Posted by: Mehrin | June 19, 2007 at 11:01 AM
The condition you describe...being here and there, is one many of us share. bell hooks described it as "when home is no longer just one place." All I can say is, accept it, it makes for a more complex and interesting life...and food!
Posted by: hungry girl | June 19, 2007 at 12:41 PM
just on wednesdays?! really?
well, nevermind that, this flan looks delicious!
Posted by: aria | June 19, 2007 at 07:19 PM
Lovely, lovely, lovely, word one to word end.
Posted by: Alanna | June 19, 2007 at 10:24 PM
Thank you, thank you, thank you, guys. What a welcome back!
Posted by: Luisa | June 19, 2007 at 10:38 PM
What a great post. I can see why Alanna recommended reading this word for word. Just exquisite writing.
Posted by: Kalyn | June 20, 2007 at 09:14 AM
All I can say is... amen. I feel it myself, too, every day, but you've said it far better than I ever could.
Posted by: Melissa | June 20, 2007 at 12:08 PM
I'm a couple days late - where does time go? - but had to add my voice to the chorus. Stunning post, friend. xo!
Posted by: Molly | June 20, 2007 at 01:11 PM
Having just said goodbye to my dearest mum as she headed back to England, this post pulled on my heartstrings in a way no other post ever has. It's good to know others feel the same despair at not being in two places at once
xx
Posted by: gemma | June 20, 2007 at 06:02 PM
That is a very beautiful and touching post. Reading it made me realise how lucky I am to have all my family so close by.

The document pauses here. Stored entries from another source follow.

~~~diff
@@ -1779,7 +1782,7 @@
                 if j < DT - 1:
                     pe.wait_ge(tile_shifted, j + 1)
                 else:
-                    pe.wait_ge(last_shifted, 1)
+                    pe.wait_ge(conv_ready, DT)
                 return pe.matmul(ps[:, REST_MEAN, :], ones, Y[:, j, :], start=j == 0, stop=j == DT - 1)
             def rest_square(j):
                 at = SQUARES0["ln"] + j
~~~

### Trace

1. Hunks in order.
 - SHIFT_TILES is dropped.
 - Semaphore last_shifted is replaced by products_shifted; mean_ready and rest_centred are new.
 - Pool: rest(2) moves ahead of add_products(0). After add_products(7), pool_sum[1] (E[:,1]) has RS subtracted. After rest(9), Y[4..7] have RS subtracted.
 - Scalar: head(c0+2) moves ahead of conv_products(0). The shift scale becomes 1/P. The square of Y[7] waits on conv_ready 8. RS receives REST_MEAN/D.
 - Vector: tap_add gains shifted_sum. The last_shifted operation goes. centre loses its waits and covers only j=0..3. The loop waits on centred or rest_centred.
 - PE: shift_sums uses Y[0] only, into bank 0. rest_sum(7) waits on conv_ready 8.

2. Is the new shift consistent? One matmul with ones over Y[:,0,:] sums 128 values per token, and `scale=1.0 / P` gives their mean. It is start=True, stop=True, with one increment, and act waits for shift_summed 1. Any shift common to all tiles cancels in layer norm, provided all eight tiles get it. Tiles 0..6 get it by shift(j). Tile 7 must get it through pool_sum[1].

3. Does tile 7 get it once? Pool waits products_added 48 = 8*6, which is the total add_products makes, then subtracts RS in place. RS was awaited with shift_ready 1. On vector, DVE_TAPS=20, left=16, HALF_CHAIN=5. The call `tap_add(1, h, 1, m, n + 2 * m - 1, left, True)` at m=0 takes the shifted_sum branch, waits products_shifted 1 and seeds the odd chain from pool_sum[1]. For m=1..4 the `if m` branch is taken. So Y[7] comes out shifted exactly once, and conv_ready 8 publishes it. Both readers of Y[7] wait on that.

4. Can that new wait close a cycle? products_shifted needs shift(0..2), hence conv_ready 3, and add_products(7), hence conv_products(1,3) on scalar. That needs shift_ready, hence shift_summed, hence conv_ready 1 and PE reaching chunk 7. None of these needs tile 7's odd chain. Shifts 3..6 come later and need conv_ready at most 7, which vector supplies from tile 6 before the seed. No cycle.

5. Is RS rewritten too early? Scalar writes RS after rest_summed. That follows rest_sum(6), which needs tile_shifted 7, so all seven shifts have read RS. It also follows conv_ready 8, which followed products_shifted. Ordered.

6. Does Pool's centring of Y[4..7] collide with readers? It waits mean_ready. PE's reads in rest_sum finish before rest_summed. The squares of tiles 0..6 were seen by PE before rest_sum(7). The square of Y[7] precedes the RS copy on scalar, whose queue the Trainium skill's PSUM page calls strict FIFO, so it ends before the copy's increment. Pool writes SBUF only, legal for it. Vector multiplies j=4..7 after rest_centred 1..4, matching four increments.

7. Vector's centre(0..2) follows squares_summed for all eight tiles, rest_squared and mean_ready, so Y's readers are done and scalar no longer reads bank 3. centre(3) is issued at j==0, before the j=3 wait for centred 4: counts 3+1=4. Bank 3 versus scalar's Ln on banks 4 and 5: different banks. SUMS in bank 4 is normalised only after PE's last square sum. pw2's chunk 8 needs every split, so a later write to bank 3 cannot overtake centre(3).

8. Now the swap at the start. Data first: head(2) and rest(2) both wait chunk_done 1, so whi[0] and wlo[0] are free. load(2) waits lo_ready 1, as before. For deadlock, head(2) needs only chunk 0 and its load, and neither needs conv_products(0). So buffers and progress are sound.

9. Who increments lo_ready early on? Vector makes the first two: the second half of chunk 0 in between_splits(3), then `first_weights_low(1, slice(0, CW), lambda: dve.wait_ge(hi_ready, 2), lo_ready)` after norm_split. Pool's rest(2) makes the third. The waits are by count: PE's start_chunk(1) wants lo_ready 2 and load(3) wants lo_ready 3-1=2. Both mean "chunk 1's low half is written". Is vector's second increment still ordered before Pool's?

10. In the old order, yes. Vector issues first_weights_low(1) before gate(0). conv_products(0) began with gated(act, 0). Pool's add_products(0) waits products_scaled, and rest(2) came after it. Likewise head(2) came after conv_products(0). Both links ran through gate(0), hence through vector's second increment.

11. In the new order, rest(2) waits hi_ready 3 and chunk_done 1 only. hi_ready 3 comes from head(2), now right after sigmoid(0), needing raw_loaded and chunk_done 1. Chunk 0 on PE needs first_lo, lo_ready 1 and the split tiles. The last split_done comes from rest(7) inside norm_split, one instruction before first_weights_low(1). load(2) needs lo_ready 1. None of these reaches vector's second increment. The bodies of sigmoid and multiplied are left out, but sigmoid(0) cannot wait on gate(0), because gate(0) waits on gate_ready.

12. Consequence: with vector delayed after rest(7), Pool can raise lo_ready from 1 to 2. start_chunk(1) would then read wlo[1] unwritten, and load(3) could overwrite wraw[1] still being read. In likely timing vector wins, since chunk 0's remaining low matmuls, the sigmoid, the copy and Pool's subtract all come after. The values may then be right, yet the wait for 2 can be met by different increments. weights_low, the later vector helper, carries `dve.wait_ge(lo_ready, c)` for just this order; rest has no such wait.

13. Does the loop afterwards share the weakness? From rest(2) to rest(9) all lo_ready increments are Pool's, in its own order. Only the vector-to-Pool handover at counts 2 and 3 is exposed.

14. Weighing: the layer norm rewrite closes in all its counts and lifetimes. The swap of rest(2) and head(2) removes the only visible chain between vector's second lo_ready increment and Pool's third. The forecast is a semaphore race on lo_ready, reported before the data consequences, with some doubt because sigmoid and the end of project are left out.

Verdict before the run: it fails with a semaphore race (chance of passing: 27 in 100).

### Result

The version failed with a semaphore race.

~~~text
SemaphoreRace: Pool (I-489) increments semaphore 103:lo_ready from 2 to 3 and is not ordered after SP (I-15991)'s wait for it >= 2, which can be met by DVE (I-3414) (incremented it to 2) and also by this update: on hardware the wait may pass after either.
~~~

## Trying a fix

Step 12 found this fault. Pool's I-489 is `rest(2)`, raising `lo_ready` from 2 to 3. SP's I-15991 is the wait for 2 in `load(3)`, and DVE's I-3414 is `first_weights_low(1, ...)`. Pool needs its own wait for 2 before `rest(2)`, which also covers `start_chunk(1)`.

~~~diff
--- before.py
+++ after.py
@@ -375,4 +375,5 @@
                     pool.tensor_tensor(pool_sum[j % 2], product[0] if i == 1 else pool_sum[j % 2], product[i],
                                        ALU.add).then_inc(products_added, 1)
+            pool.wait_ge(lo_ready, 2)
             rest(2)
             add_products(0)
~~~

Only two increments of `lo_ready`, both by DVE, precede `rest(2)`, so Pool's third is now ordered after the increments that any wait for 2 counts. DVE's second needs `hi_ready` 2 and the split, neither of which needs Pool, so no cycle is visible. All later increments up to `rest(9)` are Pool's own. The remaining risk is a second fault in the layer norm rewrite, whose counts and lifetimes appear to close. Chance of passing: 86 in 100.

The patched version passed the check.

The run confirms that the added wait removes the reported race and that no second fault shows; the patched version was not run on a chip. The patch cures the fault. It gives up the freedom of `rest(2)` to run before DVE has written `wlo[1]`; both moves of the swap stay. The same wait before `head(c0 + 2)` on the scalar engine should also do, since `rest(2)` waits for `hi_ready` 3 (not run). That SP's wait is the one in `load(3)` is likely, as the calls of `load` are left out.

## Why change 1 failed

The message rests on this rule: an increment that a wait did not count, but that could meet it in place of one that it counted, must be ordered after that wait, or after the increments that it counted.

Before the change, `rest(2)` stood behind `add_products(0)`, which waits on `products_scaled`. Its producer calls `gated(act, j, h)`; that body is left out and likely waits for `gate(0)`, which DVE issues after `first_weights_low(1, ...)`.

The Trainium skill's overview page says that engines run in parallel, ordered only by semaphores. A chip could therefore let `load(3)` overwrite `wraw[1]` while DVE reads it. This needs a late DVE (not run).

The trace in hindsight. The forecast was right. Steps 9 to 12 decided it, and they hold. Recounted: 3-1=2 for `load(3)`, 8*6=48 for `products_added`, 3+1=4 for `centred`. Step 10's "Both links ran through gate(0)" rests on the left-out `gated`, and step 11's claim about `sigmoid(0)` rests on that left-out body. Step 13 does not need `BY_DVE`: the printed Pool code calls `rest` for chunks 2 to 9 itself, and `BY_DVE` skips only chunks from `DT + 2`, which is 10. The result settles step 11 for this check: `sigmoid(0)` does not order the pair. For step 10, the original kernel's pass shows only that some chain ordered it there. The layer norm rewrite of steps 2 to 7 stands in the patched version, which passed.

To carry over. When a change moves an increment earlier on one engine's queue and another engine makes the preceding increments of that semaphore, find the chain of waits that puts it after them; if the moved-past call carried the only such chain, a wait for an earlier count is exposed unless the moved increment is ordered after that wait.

Posted by: Honeybee | June 21, 2007 at 03:00 AM
Beautiful writing, Luisa, and beautiful sentiments. You've just popped up to #1 in my list of favorite foodie blogs.
Posted by: Bobbie | June 21, 2007 at 09:26 AM
Luisa! Others here have rightly expressed your abundant talent. I read your post and immediately starting back and the beginning - twice.
"There I sat, very much in one place, when the scent of another came in."
Much love...
Posted by: Erik | June 21, 2007 at 12:52 PM
With such a wonderful family, I know how hard it must be to be divided between near and far. I'm lucky to always have you near.
Posted by: Ben | June 21, 2007 at 02:49 PM
Gorgeous post, Luisa. I'm happy you had such a wonderful time. We like to sit around and long for France sometimes, but the difference is, we can't just up and move there. If we could, we'd go in a heartbeat! If I were you, I'd quit my job, scoop up my lover and my European passport, and hightail it the hell out of this crazy city.
Posted by: Leland | June 21, 2007 at 09:31 PM
What a beautiful post. Just wanted to let you know how much I enjoyed it, and how much I enjoy your site in general. Welcome back from your trip; it sounds like you had an amazing time.
Posted by: Christina | June 22, 2007 at 07:31 AM
Oh, people. You are absolutely killing me with these awesome comments. Thank you! I'm so touched.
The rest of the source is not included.